TASK DESCRIPTION: Would you reproduce the entries exactly, including every line?

Top of DATASET ENTRIES

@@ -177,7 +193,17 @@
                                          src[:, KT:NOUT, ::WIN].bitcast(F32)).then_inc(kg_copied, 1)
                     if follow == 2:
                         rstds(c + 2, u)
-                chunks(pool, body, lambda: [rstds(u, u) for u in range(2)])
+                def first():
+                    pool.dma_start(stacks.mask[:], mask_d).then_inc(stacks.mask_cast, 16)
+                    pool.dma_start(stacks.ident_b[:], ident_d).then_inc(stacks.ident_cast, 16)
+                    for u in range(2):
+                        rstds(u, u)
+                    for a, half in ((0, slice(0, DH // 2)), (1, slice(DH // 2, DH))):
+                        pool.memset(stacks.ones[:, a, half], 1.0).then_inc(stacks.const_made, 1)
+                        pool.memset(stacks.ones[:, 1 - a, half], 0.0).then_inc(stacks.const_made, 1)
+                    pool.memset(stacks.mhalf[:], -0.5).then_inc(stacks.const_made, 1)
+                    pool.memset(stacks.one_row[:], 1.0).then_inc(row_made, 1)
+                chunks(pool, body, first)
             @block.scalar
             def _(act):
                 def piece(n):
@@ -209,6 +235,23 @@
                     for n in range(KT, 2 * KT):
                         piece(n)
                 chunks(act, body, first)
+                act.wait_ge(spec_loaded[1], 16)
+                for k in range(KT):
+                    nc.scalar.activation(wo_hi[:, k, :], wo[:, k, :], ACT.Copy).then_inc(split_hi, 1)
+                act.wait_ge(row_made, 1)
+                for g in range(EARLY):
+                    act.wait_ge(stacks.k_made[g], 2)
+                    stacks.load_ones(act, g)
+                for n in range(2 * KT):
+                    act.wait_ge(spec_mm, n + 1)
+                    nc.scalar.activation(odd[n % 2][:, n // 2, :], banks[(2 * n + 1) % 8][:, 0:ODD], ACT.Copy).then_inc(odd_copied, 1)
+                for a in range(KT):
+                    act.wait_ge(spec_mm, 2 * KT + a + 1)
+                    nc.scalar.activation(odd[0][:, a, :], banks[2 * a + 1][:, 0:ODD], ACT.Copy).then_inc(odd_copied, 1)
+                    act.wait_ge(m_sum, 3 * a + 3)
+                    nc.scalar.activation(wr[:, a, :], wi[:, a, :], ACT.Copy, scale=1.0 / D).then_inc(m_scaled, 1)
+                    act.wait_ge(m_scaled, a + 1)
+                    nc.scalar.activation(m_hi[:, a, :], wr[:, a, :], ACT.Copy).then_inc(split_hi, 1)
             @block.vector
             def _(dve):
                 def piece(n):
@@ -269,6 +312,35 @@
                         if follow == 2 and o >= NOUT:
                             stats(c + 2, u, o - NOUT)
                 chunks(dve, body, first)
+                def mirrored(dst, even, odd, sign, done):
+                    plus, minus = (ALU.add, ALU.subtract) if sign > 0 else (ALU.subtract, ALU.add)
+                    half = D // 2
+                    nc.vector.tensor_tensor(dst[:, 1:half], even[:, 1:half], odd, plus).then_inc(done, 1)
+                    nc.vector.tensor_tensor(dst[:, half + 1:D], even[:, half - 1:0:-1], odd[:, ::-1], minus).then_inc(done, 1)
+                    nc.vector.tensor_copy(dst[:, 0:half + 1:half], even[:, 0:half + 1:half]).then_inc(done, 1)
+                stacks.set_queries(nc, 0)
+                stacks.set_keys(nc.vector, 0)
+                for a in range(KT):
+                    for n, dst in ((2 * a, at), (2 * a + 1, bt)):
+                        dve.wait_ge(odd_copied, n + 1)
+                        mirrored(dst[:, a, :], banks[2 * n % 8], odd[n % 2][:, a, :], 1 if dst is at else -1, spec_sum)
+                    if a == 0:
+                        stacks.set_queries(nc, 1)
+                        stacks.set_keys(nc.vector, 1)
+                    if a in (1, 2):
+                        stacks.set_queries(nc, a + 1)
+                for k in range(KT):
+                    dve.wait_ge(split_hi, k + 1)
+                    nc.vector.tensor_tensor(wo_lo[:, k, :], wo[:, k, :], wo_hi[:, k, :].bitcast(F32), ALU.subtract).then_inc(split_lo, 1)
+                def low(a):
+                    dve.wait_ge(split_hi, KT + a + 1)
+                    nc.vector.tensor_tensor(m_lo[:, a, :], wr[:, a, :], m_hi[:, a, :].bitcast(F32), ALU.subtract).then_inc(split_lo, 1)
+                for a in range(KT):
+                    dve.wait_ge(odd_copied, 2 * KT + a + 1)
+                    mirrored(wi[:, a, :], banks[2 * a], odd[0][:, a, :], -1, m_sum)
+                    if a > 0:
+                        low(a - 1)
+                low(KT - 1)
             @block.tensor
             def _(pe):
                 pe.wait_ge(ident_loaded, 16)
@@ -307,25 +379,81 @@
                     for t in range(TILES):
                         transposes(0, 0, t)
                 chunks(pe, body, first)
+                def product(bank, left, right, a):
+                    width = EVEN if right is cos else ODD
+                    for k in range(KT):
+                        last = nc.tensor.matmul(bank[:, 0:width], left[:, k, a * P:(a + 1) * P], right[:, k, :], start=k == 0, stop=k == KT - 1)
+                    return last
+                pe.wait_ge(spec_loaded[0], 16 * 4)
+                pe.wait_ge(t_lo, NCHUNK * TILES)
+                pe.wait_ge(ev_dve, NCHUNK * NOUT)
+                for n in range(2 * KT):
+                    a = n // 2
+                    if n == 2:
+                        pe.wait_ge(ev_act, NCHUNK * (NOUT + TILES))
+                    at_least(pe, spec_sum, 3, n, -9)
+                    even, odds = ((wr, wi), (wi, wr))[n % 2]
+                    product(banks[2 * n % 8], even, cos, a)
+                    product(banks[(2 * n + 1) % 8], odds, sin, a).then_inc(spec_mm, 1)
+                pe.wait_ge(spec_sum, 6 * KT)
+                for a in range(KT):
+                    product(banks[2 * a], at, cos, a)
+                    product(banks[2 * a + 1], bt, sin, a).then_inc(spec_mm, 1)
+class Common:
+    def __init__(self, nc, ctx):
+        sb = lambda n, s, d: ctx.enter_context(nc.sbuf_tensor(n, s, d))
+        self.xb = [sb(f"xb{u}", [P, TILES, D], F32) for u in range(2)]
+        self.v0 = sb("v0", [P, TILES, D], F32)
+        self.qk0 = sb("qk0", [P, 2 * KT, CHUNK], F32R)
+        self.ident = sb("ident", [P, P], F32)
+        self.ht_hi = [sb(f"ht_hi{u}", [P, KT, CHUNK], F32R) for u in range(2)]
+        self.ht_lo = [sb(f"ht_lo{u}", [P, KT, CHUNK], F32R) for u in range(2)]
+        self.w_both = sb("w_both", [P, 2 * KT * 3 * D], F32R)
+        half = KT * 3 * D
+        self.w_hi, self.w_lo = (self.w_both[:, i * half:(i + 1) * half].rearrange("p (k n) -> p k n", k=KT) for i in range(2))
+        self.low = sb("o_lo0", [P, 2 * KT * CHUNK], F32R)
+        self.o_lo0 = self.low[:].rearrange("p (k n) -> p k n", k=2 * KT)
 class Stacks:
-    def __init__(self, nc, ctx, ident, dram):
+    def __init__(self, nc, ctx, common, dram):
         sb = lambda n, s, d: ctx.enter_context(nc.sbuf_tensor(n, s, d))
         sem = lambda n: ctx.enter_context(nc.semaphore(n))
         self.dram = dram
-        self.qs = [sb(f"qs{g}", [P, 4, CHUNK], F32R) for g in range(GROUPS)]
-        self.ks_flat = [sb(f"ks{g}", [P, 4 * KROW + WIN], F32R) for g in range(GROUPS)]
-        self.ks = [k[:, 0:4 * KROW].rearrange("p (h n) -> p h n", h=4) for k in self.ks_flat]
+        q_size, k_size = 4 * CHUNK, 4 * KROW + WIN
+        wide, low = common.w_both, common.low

Bottom of DATASET ENTRIES

YOUR RESPONSE:
@@ -177,7 +193,17 @@
                                          src[:, KT:NOUT, ::WIN].bitcast(F32)).then_inc(kg_copied, 1)
                     if follow == 2:
                         rstds(c + 2, u)
-                chunks(pool, body, lambda: [rstds(u, u) for u in range(2)])
+                def first():
+                    pool.dma_start(stacks.mask[:], mask_d).then_inc(stacks.mask_cast, 16)
+                    pool.dma_start(stacks.ident_b[:], ident_d).then_inc(stacks.ident_cast, 16)
+                    for u in range(2):
+                        rstds(u, u)
+                    for a, half in ((0, slice(0, DH // 2)), (1, slice(DH // 2, DH))):
+                        pool.memset(stacks.ones[:, a, half], 1.0).then_inc(stacks.const_made, 1)
+                        pool.memset(stacks.ones[:, 1 - a, half], 0.0).then_inc(stacks.const_made, 1)
+                    pool.memset(stacks.mhalf[:], -0.5).then_inc(stacks.const_made, 1)
+                    pool.memset(stacks.one_row[:], 1.0).then_inc(row_made, 1)
+                chunks(pool, body, first)
             @block.scalar
             def _(act):
                 def piece(n):
@@ -209,6 +235,23 @@
                     for n in range(KT, 2 * KT):
                         piece(n)
                 chunks(act, body, first)
+                act.wait_ge(spec_loaded[1], 16)
+                for k in range(KT):
+                    nc.scalar.activation(wo_hi[:, k, :], wo[:, k, :], ACT.Copy).then_inc(split_hi, 1)
+                act.wait_ge(row_made, 1)
+                for g in range(EARLY):
+                    act.wait_ge(stacks.k_made[g], 2)
+                    stacks.load_ones(act, g)
+                for n in range(2 * KT):
+                    act.wait_ge(spec_mm, n + 1)
+                    nc.scalar.activation(odd[n % 2][:, n // 2, :], banks[(2 * n + 1) % 8][:, 0:ODD], ACT.Copy).then_inc(odd_copied, 1)
+                for a in range(KT):
+                    act.wait_ge(spec_mm, 2 * KT + a + 1)
+                    nc.scalar.activation(odd[0][:, a, :], banks[2 * a + 1][:, 0:ODD], ACT.Copy).then_inc(odd_copied, 1)
+                    act.wait_ge(m_sum, 3 * a + 3)
+                    nc.scalar.activation(wr[:, a, :], wi[:, a, :], ACT.Copy, scale=1.0 / D).then_inc(m_scaled, 1)
+                    act.wait_ge(m_scaled, a + 1)
+                    nc.scalar.activation(m_hi[:, a, :], wr[:, a, :], ACT.Copy).then_inc(split_hi, 1)
             @block.vector
             def _(dve):
                 def piece(n):
@@ -269,6 +312,35 @@
                         if follow == 2 and o >= NOUT:
                             stats(c + 2, u, o - NOUT)
                 chunks(dve, body, first)
+                def mirrored(dst, even, odd, sign, done):
+                    plus, minus = (ALU.add, ALU.subtract) if sign > 0 else (ALU.subtract, ALU.add)
+                    half = D // 2
+                    nc.vector.tensor_tensor(dst[:, 1:half], even[:, 1:half], odd, plus).then_inc(done, 1)
+                    nc.vector.tensor_tensor(dst[:, half + 1:D], even[:, half - 1:0:-1], odd[:, ::-1], minus).then_inc(done, 1)
+                    nc.vector.tensor_copy(dst[:, 0:half + 1:half], even[:, 0:half + 1:half]).then_inc(done, 1)
+                stacks.set_queries(nc, 0)
+                stacks.set_keys(nc.vector, 0)
+                for a in range(KT):
+                    for n, dst in ((2 * a, at), (2 * a + 1, bt)):
+                        dve.wait_ge(odd_copied, n + 1)
+                        mirrored(dst[:, a, :], banks[2 * n % 8], odd[n % 2][:, a, :], 1 if dst is at else -1, spec_sum)
+                    if a == 0:
+                        stacks.set_queries(nc, 1)
+                        stacks.set_keys(nc.vector, 1)
+                    if a in (1, 2):
+                        stacks.set_queries(nc, a + 1)
+                for k in range(KT):
+                    dve.wait_ge(split_hi, k + 1)
+                    nc.vector.tensor_tensor(wo_lo[:, k, :], wo[:, k, :], wo_hi[:, k, :].bitcast(F32), ALU.subtract).then_inc(split_lo, 1)
+                def low(a):
+                    dve.wait_ge(split_hi, KT + a + 1)
+                    nc.vector.tensor_tensor(m_lo[:, a, :], wr[:, a, :], m_hi[:, a, :].bitcast(F32), ALU.subtract).then_inc(split_lo, 1)
+                for a in range(KT):
+                    dve.wait_ge(odd_copied, 2 * KT + a + 1)
+                    mirrored(wi[:, a, :], banks[2 * a], odd[0][:, a, :], -1, m_sum)
+                    if a > 0:
+                        low(a - 1)
+                low(KT - 1)
             @block.tensor
             def _(pe):
                 pe.wait_ge(ident_loaded, 16)
@@ -307,25 +379,81 @@
                     for t in range(TILES):
                         transposes(0, 0, t)
                 chunks(pe, body, first)
+                def product(bank, left, right, a):
+                    width = EVEN if right is cos else ODD
+                    for k in range(KT):
+                        last = nc.tensor.matmul(bank[:, 0:width], left[:, k, a * P:(a + 1) * P], right[:, k, :], start=k == 0, stop=k == KT - 1)
+                    return last
+                pe.wait_ge(spec_loaded[0], 16 * 4)
+                pe.wait_ge(t_lo, NCHUNK * TILES)
+                pe.wait_ge(ev_dve, NCHUNK * NOUT)
+                for n in range(2 * KT):
+                    a = n // 2
+                    if n == 2:
+                        pe.wait_ge(ev_act, NCHUNK * (NOUT + TILES))
+                    at_least(pe, spec_sum, 3, n, -9)
+                    even, odds = ((wr, wi), (wi, wr))[n % 2]
+                    product(banks[2 * n % 8], even, cos, a)
+                    product(banks[(2 * n + 1) % 8], odds, sin, a).then_inc(spec_mm, 1)
+                pe.wait_ge(spec_sum, 6 * KT)
+                for a in range(KT):
+                    product(banks[2 * a], at, cos, a)
+                    product(banks[2 * a + 1], bt, sin, a).then_inc(spec_mm, 1)
+class Common:
+    def __init__(self, nc, ctx):
+        sb = lambda n, s, d: ctx.enter_context(nc.sbuf_tensor(n, s, d))
+        self.xb = [sb(f"xb{u}", [P, TILES, D], F32) for u in range(2)]
+        self.v0 = sb("v0", [P, TILES, D], F32)
+        self.qk0 = sb("qk0", [P, 2 * KT, CHUNK], F32R)
+        self.ident = sb("ident", [P, P], F32)
+        self.ht_hi = [sb(f"ht_hi{u}", [P, KT, CHUNK], F32R) for u in range(2)]
+        self.ht_lo = [sb(f"ht_lo{u}", [P, KT, CHUNK], F32R) for u in range(2)]
+        self.w_both = sb("w_both", [P, 2 * KT * 3 * D], F32R)
+        half = KT * 3 * D
+        self.w_hi, self.w_lo = (self.w_both[:, i * half:(i + 1) * half].rearrange("p (k n) -> p k n", k=KT) for i in range(2))
+        self.low = sb("o_lo0", [P, 2 * KT * CHUNK], F32R)
+        self.o_lo0 = self.low[:].rearrange("p (k n) -> p k n", k=2 * KT)
 class Stacks:
-    def __init__(self, nc, ctx, ident, dram):
+    def __init__(self, nc, ctx, common, dram):
         sb = lambda n, s, d: ctx.enter_context(nc.sbuf_tensor(n, s, d))
         sem = lambda n: ctx.enter_context(nc.semaphore(n))
         self.dram = dram
-        self.qs = [sb(f"qs{g}", [P, 4, CHUNK], F32R) for g in range(GROUPS)]
-        self.ks_flat = [sb(f"ks{g}", [P, 4 * KROW + WIN], F32R) for g in range(GROUPS)]
-        self.ks = [k[:, 0:4 * KROW].rearrange("p (h n) -> p h n", h=4) for k in self.ks_flat]
+        q_size, k_size = 4 * CHUNK, 4 * KROW + WIN
+        wide, low = common.w_both, common.low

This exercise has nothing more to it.